Exemple : Au lieu d’écrire « Tante Marie a eu un enfant hors mariage en 1960 », tu peux dire « Tante Marie a élevé seule son fils, Jean, avec beaucoup de courage ».
3. Est-ce que ça apporte quelque chose à ma famille ?
Chaque histoire que tu racontes doit avoir une raison d’être. Est-ce que ce détail :
- Illustre un trait de caractère ?
- Explique une tradition familiale ?
- Montre un moment clé de votre histoire ?
Si c’est juste un fait anecdotique sans réel intérêt, peut-être peux-tu le laisser de côté pour éviter de surcharger ton livre.
4. Suis-je prêt.e à assumer les conséquences ?
Les mots ont un poids, surtout quand ils sont écrits. Avant de partager une histoire sensible, demande-toi :
- Comment les personnes concernées pourraient-elles réagir ?

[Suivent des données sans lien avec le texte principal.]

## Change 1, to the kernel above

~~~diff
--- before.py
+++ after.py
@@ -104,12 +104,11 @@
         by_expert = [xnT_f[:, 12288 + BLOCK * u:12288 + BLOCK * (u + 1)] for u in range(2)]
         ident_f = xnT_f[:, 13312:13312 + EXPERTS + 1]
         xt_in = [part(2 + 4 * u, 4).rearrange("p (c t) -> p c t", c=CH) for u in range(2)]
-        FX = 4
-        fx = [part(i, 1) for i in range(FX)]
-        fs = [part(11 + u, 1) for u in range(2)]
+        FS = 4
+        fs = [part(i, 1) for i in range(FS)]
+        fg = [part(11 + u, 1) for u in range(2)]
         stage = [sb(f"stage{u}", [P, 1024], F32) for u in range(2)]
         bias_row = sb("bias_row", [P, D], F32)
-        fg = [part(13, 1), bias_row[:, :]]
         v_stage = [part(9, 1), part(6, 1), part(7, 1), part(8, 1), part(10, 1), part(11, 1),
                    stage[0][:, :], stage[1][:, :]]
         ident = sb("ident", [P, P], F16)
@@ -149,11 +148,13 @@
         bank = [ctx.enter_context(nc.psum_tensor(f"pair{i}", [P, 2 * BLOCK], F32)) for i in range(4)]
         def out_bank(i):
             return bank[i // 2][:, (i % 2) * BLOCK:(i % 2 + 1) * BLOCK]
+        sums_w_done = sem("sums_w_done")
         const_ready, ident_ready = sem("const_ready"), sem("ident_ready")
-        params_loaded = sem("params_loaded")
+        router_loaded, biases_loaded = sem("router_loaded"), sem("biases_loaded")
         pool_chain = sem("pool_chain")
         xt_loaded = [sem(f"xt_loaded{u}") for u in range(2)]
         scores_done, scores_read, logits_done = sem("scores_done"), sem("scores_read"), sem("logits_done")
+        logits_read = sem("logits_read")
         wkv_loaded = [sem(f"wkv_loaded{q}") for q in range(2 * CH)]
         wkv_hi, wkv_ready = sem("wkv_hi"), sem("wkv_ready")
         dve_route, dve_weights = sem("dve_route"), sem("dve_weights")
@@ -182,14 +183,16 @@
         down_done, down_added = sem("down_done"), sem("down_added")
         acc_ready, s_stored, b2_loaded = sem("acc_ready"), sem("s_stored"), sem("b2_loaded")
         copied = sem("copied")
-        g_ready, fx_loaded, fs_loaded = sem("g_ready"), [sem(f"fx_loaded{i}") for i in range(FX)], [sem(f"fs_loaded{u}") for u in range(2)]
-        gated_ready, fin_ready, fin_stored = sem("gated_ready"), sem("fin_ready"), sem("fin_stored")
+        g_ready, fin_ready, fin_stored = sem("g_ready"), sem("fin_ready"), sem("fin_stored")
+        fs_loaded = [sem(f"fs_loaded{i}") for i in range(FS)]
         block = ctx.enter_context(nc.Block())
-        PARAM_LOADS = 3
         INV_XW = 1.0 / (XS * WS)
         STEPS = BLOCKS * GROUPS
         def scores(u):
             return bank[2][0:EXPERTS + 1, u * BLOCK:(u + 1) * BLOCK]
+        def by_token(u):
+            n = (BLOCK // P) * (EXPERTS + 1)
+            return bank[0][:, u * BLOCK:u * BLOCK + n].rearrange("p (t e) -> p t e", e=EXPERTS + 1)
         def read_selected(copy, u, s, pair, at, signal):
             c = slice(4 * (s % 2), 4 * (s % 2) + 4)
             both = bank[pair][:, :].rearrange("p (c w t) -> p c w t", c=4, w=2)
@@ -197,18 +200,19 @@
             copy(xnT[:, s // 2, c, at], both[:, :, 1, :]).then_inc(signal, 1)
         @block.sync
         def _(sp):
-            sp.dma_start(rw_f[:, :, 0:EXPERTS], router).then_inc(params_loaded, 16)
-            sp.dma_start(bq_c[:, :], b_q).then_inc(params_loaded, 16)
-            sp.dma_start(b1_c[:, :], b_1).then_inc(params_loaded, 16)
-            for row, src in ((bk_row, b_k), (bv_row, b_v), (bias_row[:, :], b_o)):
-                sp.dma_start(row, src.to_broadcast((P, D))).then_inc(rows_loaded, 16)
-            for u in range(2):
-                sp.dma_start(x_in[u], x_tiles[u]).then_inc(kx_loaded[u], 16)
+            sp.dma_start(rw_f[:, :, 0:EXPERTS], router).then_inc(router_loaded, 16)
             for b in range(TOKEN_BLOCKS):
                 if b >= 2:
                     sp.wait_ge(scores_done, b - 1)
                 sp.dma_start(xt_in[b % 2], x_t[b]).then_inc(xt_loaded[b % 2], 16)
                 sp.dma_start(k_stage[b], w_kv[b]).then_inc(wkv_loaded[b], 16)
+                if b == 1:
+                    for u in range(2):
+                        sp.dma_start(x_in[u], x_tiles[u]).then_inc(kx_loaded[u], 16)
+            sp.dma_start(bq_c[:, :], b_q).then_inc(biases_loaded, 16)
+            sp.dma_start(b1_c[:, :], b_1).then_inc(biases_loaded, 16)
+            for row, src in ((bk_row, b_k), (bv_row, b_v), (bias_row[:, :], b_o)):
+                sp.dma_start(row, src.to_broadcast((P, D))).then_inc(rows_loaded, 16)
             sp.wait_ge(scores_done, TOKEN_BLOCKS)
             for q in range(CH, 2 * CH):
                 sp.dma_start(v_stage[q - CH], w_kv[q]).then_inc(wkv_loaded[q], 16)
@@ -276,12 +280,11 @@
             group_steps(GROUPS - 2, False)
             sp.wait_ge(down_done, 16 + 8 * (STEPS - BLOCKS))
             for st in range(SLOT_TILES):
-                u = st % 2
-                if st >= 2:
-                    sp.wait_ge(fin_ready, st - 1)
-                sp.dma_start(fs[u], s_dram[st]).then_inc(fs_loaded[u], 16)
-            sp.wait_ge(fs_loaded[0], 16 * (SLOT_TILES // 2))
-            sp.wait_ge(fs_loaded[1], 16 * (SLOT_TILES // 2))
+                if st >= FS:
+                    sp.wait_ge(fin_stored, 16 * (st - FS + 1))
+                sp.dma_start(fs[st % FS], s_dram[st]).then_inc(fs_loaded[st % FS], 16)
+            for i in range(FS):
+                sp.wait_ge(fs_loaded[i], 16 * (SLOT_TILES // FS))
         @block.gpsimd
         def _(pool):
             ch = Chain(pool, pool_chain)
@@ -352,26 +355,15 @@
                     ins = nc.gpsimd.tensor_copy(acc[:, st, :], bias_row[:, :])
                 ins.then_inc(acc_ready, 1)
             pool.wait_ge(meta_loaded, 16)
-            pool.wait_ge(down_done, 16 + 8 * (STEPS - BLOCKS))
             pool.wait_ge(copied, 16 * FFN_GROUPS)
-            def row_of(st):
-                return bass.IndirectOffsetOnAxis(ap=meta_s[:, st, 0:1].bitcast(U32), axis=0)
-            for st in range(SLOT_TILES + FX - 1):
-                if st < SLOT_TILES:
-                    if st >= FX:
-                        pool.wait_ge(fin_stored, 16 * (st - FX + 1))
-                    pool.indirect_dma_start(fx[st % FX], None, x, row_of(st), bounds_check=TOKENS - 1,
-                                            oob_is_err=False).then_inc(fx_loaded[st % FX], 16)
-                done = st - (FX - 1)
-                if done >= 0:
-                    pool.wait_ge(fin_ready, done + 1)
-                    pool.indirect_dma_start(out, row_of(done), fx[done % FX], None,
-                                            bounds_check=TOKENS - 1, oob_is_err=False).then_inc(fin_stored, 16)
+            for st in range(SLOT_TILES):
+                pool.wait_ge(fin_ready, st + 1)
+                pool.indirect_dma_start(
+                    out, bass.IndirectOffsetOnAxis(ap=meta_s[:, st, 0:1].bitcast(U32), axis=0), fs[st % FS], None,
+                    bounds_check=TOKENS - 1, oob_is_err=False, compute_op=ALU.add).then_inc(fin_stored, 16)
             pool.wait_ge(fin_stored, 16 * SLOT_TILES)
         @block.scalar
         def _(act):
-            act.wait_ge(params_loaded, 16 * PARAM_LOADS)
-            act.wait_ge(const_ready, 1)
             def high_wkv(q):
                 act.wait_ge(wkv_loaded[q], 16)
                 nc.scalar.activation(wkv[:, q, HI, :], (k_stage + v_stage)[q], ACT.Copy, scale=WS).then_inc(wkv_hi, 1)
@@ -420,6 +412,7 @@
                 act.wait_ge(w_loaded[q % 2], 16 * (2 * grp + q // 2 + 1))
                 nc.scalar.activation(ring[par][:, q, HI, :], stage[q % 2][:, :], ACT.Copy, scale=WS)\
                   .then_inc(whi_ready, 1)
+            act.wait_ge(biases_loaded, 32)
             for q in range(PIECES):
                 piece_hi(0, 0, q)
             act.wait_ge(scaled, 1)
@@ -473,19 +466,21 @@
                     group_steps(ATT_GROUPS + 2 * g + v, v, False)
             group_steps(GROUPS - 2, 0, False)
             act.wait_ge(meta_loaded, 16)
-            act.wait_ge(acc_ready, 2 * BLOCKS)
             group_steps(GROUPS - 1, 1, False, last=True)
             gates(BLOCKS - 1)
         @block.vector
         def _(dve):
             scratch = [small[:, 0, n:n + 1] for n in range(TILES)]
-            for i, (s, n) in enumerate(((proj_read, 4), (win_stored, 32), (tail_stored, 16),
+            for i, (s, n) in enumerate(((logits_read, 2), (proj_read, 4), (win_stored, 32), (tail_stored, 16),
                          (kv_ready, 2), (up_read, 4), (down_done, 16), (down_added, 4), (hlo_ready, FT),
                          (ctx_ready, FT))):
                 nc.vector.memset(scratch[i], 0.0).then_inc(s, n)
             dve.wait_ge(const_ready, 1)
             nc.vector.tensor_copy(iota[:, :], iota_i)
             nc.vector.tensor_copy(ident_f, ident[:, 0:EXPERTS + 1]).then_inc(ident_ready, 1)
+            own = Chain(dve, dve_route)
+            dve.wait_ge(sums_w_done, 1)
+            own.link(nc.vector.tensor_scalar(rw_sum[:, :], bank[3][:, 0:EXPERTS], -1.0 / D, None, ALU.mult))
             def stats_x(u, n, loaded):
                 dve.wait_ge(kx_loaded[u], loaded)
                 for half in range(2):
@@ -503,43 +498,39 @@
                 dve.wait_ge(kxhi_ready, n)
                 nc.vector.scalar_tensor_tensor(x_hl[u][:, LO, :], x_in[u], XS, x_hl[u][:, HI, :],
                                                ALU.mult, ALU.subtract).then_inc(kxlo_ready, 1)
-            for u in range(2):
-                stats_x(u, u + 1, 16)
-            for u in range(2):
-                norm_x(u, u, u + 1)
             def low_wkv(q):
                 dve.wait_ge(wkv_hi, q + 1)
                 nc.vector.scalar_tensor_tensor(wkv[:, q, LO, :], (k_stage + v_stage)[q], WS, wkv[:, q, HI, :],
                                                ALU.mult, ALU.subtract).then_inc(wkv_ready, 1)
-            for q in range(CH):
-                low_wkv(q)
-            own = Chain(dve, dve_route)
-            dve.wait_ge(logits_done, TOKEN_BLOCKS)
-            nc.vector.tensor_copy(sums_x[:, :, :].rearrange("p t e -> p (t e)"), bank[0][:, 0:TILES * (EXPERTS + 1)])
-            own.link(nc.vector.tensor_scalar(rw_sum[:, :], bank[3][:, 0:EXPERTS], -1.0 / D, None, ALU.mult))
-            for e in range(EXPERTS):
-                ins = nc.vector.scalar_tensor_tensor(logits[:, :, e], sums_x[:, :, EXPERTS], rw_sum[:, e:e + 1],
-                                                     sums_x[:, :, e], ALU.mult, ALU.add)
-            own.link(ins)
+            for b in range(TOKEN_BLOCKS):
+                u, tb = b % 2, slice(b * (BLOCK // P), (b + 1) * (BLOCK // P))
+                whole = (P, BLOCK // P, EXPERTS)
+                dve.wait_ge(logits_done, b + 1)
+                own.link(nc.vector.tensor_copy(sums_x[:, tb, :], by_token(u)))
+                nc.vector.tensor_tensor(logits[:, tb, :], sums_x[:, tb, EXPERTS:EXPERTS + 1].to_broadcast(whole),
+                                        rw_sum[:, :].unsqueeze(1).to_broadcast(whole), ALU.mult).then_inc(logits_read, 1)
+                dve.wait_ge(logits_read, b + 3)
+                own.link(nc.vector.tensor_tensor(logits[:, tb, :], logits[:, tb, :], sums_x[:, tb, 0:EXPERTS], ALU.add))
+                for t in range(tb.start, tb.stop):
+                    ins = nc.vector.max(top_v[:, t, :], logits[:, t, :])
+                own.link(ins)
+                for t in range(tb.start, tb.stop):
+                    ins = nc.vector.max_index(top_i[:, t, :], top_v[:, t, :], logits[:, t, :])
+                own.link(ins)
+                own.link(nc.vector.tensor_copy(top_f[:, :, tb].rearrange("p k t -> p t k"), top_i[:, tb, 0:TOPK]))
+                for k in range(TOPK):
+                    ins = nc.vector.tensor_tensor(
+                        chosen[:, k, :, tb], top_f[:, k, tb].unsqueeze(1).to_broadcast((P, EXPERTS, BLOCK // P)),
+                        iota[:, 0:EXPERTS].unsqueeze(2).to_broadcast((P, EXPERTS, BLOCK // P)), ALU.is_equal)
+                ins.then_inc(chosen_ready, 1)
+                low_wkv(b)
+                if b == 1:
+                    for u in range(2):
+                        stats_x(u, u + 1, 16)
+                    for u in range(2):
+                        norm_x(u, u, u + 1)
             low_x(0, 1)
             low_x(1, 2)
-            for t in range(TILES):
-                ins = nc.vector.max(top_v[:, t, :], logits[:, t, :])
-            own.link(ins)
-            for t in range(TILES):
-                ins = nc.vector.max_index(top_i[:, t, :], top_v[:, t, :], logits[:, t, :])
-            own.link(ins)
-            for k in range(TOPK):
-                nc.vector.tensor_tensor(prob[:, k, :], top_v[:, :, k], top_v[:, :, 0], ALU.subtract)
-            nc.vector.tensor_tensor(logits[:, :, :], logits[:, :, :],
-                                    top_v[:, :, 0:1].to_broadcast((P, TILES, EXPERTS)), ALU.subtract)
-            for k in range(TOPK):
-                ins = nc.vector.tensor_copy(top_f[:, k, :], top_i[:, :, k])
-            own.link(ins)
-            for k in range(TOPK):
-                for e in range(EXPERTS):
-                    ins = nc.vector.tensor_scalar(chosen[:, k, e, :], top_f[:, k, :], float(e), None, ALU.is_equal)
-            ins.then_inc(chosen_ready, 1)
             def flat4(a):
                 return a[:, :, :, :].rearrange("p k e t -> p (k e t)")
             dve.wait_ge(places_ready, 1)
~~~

- Est-ce que cela pourrait créer des tensions ou des malentendus ?
- Suis-je prête à en discuter si quelqu’un me pose des questions ?
Si tu sens que cette histoire pourrait faire plus de mal que de bien, mieux vaut la garder pour toi.
Conseil : Si tu veux absolument en parler, tu peux le faire de manière allusive, en utilisant des formules comme « Certains événements de cette époque restent délicats à évoquer… ».
5. Puis-je en parler autrement ?
Si une histoire te semble trop délicate à raconter telle quelle, il existe des solutions pour la partager sans tout dévoiler :
- Utiliser des pseudonymes pour les personnes concernées.
- Modifier certains détails pour protéger les identités.
- Écrire une version édulcorée, en gardant l’essentiel mais sans entrer dans les détails gênants.
Exemple : Au lieu de « Mon grand-père a été emprisonné pour vol », tu peux écrire « Mon grand-père a traversé des épreuves difficiles dans sa jeunesse, qui l’ont rendu plus fort ».
Si tu dois aborder un sujet délicat : mon conseil
Si tu décides d’écrire sur un sujet sensible, prends toujours le temps de le recontextualiser. Une action ou un choix qui peut sembler choquant — comme un avortement au début du XXe siècle, un vol commis en période de famine, ou une désertion en temps de guerre — mais cet évènement s’inscrit souvent dans des réalités historiques, sociales ou économiques très différentes des nôtres. Par exemple, déserter pendant la Première Guerre mondiale n’a pas la même signification que refuser de servir son pays en temps de paix. Expliquer ces nuances permet de rendre hommage à la complexité des vies de tes ancêtres, sans jugement hâtif.
Si tu gardes ce secret pour toi
Et si, après réflexion, tu préfères ne pas inclure certains détails dans ton livre, trouve une autre façon de les transmettre : dans un cercle familial restreint, à travers un carnet personnel que tu confieras plus tard à un proche de confiance, ou même sous forme de lettre accompagnée d’archives. L’important, c’est que ces histoires ne disparaissent pas — simplement qu’elles soient partagées avec discernement.
Conclusion : Trouver ton équilibre
Écrire un livre de famille, c’est un peu comme composer une recette : il faut doser les ingrédients pour que le résultat soit savoureux et digeste pour tous. Ces 5 questions t’aideront à faire les bons choix, entre transparence et respect.